Thursday, October 23, 2014

Reading tealeaves


Beep...
Beep...
Beep...

I'm backing up. Back to Tuesday's post where I quoted Cullen Roche from comments below William Vickrey’s 15 Economic Myths Debunked at Prag Cap.

But hold on now. It's not Vickrey's 15 Myths. It's Vickrey's debunking. Just to be clear on that :)

Roche opens the post, dated 16 September 2014, with these words:

This is an oldie but a goodie. William Vickrey was a Canadian economist and Nobel Laureate. He was well known for being critical of most things out of the Chicago School of Economics. This piece on 15 economic fallacies has been largely ignored, but the lessons are important and certainly as relevant today as they were in 1996 when Vickrey wrote them.

"... Largely ignored ..."

In some circles, maybe. I want to point out that Vickrey's debunking was brought to our attention more an three years ago by our very own nanute:

... an interesting working paper from the late Bill Vickrey on economic fallacies... Pay close attention on what he has to say about inflation and employment.

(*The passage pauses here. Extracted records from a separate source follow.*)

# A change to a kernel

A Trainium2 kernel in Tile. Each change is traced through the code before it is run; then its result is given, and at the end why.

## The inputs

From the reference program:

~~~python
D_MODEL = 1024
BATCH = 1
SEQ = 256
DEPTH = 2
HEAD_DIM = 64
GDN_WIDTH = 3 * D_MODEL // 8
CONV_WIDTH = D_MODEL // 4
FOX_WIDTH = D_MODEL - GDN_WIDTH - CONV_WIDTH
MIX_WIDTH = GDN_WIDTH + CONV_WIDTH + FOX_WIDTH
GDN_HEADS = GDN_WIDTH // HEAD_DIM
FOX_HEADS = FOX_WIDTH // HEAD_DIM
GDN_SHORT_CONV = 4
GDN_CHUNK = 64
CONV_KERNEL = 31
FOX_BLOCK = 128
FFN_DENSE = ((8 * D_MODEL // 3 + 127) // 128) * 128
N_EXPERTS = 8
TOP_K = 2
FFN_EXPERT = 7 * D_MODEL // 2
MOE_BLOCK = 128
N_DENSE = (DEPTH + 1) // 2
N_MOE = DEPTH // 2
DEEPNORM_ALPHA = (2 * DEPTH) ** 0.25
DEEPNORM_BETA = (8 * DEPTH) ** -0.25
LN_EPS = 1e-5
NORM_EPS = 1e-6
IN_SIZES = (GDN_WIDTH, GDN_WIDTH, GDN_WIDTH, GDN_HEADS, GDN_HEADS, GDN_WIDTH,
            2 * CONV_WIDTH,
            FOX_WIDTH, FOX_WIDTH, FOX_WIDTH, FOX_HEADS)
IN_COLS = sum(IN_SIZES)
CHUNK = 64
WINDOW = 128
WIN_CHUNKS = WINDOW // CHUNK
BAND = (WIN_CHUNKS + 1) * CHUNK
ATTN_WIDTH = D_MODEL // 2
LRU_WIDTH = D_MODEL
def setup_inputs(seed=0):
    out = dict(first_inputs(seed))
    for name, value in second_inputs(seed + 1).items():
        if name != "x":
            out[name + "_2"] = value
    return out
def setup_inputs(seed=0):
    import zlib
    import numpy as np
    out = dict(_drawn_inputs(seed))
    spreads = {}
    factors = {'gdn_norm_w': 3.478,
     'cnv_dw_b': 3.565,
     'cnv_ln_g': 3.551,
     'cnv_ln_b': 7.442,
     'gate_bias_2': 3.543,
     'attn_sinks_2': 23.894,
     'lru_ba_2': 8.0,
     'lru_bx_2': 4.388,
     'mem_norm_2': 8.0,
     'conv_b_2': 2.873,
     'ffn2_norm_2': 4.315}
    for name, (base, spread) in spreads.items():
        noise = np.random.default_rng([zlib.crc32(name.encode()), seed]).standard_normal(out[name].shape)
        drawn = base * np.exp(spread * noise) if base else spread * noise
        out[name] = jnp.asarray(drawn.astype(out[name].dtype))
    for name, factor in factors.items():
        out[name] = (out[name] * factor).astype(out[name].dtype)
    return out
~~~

Oh. Yeah, I'm sure Prag Cap has more readers than The New Arthurian Economics. No doubt Cullen made a bigger dent in the ignorance of Vickrey's work than we did here. But that only means that Prag Cap's readers should have been coming here first....

But, to the point: The oldest comment on Cullen's Vickrey post is from tealeaves who writes:
If we look at the monetary interest paid on debt as a percentage of GDP, we see that the total interest paid on debt is recent lows (currently at 15%). Monetary interest peaked in 80s at 30% (the series doesn’t start at that point). The drop in monetary interest fell to 15% largely because interest rates have fallen since the 80s. And this drop in in monetary interest occurred even though the aggregate debt levels as a percentage of GDP have risen. (TCMDO/GDP).

http://research.stlouisfed.org/fred2/graph/?g=lZV
Obviously when interest rates rise, this “steals” away from corporations future profits or from consumers disposable income. This situation is probably not a problem for a long while if rates are low (below the 4% range). But because TCMDO (total credit) increases as at faster rate then GDP, isn’t here a potential for “crowding out” by monetary interest stealing more and more of future production as rates and total debt rises?

Yes, absolutely, yes.

I've said many times that interest costs, profit, and wages compete with each other for dollars of income. A dollar that goes to wages doesn't go to profit. A dollar that goes to interest doesn't go to wages or profit. You just have to look at the economy as Adam Smith did in Book I Chapter VI: Of the Component Parts of the Price of Commodities. Look at shares of income.


I prefer to say interest "competes" with wages and profits. But "steals" does get the point across. And tealeaves' description of interest costs "crowding out" wages and profit is exactly right.

Now, how does Cullen Roche respond to tealeaves? He evolves a bit. Cullen starts out rejecting the idea:

Interest is just another form of income.

But then he thinks about it for a moment:

If interest rates rise substantially then someone is earning a high income from this and someone is paying a higher fee for holding money.

He's being honest with himself, and a detail slips into his brain. "This doesn't necessarily 'crowd out' anything," he writes,

but I guess it could if it causes undue pressure on any particular sector (like the household sector when housing prices began to decline in 2006).

Yes indeed: "undue pressure". I guess you could get undue pressure if there was excessive reliance on credit, say. Only, it's not "pressure". It's a shift of income out of wages and into interest. It's a shift of income out of the productive sector and into the financial sector.

Excellent work, tealeaves! You opened Cullen's mind.

1 comment:

nanute said...

How about them apples! lol. Thanks for the h/t Art.